EPU index
At the Applied Data Mining research group at the University of Antwerp, a
classifier was developed to classify news articles as Economic Policy Uncertainty (EPU) related or not. The EPU index is
the number of EPU related articles per day divided by the number of news journals that were crawled. In order to get a
daily update of the EPU index, a number of scrapers were developed that can scrape Belgian (Flemish) news jounals every
day. The resulting EPU index data is available to the broad public here.
The application consists of 3 parts: the web scrapers, a web application and a front end.
- Scrapers: 8 scrapers were developed using Python's Scrapy framework. Scrapy is well documented
here and a tutorial will guide
you through Scrapy's main concepts. The crawlers that do the actual crawling work are called spiders and the spiders
that were developed are documented here.
- Web application: The web application is the place where all articles and their EPU classification scores
are stored. The web application is developed using Django and the most important part
are the models. The data in the web application is served using Django's REST
framework to the front end.
- Front end: The front end contains purely html and JavaScript and uses the C3 and
d3-cloud libraries. The data that is needed for generating the charts are
fetched from the web applications REST end points.
Installation
Check out the installation documentation.
Configuration
The application allows for some configurable parameters. Most notably:
- Journal authentication settings: these should be set in the crawling settings
file. See the crawlers documentation
for more information about those settings.
- Period and term to scrape: these can also be found in the crawling settings
file.
- Model file: this file should contain a comma separated list of words and their weights to be used to score an
article. It should include a header
word,weight
. This setting in the crawling settings
file points to the model file. Since this models file is used
by the scraper, only newly scraped articles will be affected when a new file is used.
- EPU Score Cutoff: this cutoff defines at which score articles are considered positive. You can alter this cutoff
in the models file but note that you will have to re-run the custom django command
calculate_daily_epu
for all dates already in the database.
- Stopwords: the stopwords are documented as a tuple in the models file.
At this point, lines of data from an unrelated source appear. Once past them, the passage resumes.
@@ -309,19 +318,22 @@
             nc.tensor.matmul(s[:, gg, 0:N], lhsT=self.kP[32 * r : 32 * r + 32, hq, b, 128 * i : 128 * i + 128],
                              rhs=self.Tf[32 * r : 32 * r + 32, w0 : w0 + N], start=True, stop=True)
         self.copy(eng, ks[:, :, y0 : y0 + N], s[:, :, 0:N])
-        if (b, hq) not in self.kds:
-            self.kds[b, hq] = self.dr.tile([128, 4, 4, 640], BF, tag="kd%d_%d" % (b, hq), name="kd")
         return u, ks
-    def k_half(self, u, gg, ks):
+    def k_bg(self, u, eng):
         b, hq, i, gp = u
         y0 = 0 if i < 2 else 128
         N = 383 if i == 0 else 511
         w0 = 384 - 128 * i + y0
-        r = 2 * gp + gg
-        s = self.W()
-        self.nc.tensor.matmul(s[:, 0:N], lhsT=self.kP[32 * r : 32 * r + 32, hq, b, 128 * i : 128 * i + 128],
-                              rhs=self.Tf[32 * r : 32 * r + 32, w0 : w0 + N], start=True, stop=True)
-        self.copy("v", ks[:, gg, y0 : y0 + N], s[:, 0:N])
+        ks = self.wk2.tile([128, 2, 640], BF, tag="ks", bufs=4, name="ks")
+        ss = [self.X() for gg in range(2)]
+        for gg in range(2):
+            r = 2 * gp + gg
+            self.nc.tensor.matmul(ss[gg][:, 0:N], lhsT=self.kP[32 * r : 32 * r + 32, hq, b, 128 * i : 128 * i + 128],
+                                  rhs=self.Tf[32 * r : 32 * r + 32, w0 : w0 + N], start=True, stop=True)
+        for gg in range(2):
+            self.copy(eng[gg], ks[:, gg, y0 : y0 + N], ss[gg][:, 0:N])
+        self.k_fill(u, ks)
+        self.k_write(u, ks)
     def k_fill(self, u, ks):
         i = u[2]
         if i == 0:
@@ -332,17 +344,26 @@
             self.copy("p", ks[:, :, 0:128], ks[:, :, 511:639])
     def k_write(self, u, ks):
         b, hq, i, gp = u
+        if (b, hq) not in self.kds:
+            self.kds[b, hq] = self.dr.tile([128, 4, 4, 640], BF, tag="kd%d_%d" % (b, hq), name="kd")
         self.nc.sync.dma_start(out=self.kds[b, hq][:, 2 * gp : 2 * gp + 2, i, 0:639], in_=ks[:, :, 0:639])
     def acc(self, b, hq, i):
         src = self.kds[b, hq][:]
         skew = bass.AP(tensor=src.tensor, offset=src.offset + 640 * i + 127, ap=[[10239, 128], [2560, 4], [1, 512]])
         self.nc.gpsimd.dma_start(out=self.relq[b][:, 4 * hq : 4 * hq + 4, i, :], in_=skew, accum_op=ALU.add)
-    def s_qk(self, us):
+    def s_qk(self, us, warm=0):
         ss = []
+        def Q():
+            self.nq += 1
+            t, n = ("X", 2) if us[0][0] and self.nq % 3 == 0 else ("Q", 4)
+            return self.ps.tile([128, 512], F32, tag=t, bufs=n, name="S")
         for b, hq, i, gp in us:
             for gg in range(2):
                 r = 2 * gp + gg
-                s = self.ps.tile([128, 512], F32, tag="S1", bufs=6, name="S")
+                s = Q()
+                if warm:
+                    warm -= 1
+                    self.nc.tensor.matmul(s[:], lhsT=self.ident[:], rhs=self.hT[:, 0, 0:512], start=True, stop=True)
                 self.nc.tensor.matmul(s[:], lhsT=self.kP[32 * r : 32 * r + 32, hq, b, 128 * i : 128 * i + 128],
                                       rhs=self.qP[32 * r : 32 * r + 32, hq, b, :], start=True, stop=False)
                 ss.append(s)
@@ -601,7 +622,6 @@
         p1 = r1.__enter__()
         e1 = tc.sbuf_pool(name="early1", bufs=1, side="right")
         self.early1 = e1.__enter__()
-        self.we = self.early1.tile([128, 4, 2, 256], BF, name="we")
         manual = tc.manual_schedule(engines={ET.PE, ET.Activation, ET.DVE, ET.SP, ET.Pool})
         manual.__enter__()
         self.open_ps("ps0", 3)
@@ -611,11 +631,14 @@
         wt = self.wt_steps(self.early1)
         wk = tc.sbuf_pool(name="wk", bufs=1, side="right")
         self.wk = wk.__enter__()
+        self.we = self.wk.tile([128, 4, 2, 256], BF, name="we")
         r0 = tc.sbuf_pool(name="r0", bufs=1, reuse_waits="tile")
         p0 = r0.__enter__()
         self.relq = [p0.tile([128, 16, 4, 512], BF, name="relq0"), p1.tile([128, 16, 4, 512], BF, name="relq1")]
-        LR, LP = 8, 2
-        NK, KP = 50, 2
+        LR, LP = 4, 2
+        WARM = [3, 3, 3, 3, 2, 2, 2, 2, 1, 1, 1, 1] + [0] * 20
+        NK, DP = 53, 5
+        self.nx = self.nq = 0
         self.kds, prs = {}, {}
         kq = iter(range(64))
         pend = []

To generate
such a tuple from a text file, you can use the stand alone script stopwords_to_tuple.py and
paste the result in the models file.
- Email notifications: the application will check every day whether the scrapers are still working. This is done by
checking for a number of consecutive days that no articles were returned. This cutoff is defined
here and the email recipients should be added as the
ALERT_EMAIL_TO
setting in the
same file. A number of other settings regarding the email alerts are set in production only (host, port, etc.).